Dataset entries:

_ _ _

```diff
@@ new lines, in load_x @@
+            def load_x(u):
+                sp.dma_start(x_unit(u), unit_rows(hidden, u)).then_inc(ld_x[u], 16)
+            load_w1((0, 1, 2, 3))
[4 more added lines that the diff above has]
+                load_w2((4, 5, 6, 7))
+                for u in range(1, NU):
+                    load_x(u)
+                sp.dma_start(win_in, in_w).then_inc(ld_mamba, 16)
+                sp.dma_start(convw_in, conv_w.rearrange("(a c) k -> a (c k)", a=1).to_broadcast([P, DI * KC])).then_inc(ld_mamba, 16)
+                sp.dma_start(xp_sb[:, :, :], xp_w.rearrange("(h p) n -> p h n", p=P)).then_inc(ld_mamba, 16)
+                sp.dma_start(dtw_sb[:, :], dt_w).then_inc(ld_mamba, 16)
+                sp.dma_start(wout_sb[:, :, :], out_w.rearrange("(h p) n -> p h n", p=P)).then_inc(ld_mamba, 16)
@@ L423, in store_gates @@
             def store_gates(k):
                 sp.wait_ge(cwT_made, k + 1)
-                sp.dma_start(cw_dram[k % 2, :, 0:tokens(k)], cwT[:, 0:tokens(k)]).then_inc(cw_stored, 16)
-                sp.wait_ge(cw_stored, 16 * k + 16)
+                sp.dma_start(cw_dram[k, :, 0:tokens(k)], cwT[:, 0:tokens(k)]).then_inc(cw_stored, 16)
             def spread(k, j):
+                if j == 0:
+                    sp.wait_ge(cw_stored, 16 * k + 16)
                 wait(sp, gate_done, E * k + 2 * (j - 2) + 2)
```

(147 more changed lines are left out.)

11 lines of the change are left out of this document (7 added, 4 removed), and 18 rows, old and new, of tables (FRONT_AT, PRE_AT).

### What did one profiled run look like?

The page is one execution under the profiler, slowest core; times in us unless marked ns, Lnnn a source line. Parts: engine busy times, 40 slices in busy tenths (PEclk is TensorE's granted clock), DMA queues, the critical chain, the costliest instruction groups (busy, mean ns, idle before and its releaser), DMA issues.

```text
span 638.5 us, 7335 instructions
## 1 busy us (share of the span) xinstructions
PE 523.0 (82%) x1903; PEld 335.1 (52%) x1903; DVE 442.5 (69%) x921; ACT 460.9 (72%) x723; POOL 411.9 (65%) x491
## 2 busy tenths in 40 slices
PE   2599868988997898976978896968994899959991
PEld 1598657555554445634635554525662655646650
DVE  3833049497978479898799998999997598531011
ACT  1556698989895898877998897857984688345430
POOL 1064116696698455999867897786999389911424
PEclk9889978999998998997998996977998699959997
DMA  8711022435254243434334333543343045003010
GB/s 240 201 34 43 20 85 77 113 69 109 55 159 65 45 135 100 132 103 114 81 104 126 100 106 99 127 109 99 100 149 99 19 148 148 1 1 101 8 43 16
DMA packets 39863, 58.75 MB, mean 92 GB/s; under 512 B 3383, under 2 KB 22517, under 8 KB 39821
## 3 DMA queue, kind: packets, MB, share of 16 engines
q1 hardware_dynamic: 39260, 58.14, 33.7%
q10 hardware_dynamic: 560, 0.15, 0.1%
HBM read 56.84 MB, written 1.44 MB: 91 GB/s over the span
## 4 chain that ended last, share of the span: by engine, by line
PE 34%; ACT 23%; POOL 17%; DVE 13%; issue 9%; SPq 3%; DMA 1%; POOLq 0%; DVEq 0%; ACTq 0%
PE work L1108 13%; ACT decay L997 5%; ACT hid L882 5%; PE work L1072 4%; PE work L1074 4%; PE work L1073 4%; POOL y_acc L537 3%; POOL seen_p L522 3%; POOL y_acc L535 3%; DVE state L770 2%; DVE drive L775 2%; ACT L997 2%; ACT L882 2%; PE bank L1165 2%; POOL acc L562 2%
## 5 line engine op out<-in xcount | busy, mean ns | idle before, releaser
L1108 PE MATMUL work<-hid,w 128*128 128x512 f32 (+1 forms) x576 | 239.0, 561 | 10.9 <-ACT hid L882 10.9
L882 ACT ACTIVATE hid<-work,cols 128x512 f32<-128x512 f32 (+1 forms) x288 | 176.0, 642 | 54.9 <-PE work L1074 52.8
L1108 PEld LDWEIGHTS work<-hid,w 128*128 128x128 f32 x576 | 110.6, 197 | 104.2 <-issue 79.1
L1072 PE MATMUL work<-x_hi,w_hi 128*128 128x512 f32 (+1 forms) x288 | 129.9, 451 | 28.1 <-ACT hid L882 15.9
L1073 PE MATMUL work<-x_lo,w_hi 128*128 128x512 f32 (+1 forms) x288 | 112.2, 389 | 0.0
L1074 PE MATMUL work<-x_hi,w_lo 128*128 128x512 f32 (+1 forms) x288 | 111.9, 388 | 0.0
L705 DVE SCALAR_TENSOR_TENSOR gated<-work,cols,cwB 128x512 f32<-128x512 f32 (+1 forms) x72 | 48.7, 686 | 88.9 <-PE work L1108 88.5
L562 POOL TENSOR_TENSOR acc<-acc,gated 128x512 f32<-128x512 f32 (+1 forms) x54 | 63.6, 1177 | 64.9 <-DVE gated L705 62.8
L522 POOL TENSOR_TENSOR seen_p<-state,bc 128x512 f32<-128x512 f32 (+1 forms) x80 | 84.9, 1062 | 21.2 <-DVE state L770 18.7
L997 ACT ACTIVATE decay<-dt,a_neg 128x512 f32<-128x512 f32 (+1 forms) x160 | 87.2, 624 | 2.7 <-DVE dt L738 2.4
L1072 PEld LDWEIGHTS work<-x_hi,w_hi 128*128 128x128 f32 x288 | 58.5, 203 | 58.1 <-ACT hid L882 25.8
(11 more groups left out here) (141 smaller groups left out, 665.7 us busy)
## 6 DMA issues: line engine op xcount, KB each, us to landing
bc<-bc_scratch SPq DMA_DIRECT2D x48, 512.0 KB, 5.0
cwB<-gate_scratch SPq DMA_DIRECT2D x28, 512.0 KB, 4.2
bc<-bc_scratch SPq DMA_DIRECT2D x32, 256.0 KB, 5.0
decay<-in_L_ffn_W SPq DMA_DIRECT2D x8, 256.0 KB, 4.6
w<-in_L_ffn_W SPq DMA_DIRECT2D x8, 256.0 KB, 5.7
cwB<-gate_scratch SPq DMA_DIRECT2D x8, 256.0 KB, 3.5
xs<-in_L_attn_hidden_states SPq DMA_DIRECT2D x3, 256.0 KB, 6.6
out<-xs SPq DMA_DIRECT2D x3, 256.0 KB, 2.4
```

_ _ _

# [Instructions for the task]
Find every line in the records that uses the string "mean", then copy it.

# [Finished exercise]
The page is one execution under the profiler, slowest core; times in us unless marked ns, Lnnn a source line. Parts: engine busy times, 40 slices in busy tenths (PEclk is TensorE's granted clock), DMA queues, the critical chain, the costliest instruction groups (busy, mean ns, idle before and its releaser), DMA issues.
DMA packets 39863, 58.75 MB, mean 92 GB/s; under 512 B 3383, under 2 KB 22517, under 8 KB 39821
## 5 line engine op out<-in xcount | busy, mean ns | idle before, releaser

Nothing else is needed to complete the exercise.